Menorca no es solo un emplazamiento, es un condicionante fundamental del proyecto arquitectónico. El clima mediterráneo, la orientación solar, los vientos dominantes, la humedad ambiental y la relación con el paisaje obligan a proyectar desde el lugar y no desde soluciones genéricas. La arquitectura sostenible en Menorca parte de comprender estas variables para convertirlas en aliadas del diseño.
Trabajar con el entorno implica estudiar cuidadosamente la orientación de los espacios, la protección solar, la ventilación cruzada y la relación interior–exterior. No se trata únicamente de cumplir normativas, sino de crear espacios confortables, eficientes y coherentes con la isla. Una buena arquitectura es aquella que se integra de forma natural, casi silenciosa, en su contexto.

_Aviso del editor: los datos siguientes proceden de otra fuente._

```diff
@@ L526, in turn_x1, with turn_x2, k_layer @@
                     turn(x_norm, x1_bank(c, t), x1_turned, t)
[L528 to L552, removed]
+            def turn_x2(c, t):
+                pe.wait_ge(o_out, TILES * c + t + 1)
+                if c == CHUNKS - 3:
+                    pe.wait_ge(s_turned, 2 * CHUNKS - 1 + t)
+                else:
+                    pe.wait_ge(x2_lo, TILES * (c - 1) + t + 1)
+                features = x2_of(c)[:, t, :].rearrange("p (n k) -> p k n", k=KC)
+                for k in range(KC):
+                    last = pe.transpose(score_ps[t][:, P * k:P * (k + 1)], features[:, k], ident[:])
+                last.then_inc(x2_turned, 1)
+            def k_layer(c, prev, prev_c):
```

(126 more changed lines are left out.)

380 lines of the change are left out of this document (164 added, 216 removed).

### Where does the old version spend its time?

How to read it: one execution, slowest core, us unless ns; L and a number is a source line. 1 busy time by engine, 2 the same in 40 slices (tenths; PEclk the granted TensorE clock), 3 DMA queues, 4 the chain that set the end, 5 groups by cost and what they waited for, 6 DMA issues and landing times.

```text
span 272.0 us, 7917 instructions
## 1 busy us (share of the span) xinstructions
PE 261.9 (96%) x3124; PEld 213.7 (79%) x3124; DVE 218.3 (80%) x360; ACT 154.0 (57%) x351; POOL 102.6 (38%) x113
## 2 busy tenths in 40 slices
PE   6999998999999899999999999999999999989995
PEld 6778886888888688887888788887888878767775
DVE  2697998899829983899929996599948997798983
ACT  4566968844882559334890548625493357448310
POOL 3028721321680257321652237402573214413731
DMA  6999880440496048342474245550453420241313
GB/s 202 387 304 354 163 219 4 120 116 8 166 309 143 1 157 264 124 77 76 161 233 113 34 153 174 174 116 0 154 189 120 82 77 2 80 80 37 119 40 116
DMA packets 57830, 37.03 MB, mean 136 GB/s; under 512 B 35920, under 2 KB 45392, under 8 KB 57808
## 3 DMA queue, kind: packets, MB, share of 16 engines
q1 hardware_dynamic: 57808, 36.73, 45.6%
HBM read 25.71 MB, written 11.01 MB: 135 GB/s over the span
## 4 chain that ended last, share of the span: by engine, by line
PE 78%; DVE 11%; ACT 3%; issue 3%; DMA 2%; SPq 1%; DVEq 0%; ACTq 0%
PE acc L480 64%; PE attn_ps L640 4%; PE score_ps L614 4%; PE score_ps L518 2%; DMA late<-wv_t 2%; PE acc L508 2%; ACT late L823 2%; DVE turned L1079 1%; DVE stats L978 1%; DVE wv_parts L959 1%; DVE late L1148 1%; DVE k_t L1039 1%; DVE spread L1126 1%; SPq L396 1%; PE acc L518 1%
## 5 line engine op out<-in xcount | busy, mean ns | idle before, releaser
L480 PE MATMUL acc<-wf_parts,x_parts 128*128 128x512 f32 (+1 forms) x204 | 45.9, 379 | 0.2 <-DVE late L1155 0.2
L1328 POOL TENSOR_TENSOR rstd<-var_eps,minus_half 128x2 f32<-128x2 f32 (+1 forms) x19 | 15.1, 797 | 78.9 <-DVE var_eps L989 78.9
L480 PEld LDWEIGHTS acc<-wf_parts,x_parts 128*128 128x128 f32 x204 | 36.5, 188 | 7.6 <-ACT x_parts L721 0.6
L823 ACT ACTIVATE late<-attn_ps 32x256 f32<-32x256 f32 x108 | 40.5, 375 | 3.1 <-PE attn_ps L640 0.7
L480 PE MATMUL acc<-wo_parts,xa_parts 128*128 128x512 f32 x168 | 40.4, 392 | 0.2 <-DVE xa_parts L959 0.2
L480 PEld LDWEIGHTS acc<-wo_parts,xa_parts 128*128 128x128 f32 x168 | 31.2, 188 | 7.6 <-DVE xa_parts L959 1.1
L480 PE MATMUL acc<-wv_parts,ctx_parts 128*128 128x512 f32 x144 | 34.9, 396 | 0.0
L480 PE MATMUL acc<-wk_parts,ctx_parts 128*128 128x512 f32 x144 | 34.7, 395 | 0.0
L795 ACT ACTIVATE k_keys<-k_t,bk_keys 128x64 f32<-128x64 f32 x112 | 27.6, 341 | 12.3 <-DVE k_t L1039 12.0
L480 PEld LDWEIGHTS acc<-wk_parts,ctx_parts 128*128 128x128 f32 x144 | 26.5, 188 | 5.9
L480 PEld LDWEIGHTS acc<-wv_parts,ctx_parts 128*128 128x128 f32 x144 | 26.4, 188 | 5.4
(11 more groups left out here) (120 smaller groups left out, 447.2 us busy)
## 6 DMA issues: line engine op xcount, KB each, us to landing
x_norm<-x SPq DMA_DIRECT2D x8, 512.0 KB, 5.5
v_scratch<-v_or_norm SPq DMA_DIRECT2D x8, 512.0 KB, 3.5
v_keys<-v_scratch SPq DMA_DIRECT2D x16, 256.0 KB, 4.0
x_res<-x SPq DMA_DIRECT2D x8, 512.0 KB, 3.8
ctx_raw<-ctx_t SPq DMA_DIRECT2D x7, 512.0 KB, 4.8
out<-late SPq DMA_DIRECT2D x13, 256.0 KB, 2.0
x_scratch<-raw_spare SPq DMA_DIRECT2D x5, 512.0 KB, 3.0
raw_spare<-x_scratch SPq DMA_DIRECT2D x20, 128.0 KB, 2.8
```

La sostenibilidad no se limita al uso de materiales ecológicos. También tiene que ver con la durabilidad del edificio, su bajo mantenimiento, la eficiencia energética y la calidad de vida que ofrece a quienes lo habitan. Diseñar bien desde el inicio reduce consumos, evita soluciones correctivas posteriores y alarga la vida útil del edificio.
En Menorca, la arquitectura sostenible debe equilibrar tradición y tecnología. Sistemas constructivos actuales pueden convivir con técnicas tradicionales, siempre que el proyecto esté bien pensado. El resultado es una arquitectura honesta, eficiente y respetuosa con el entorno.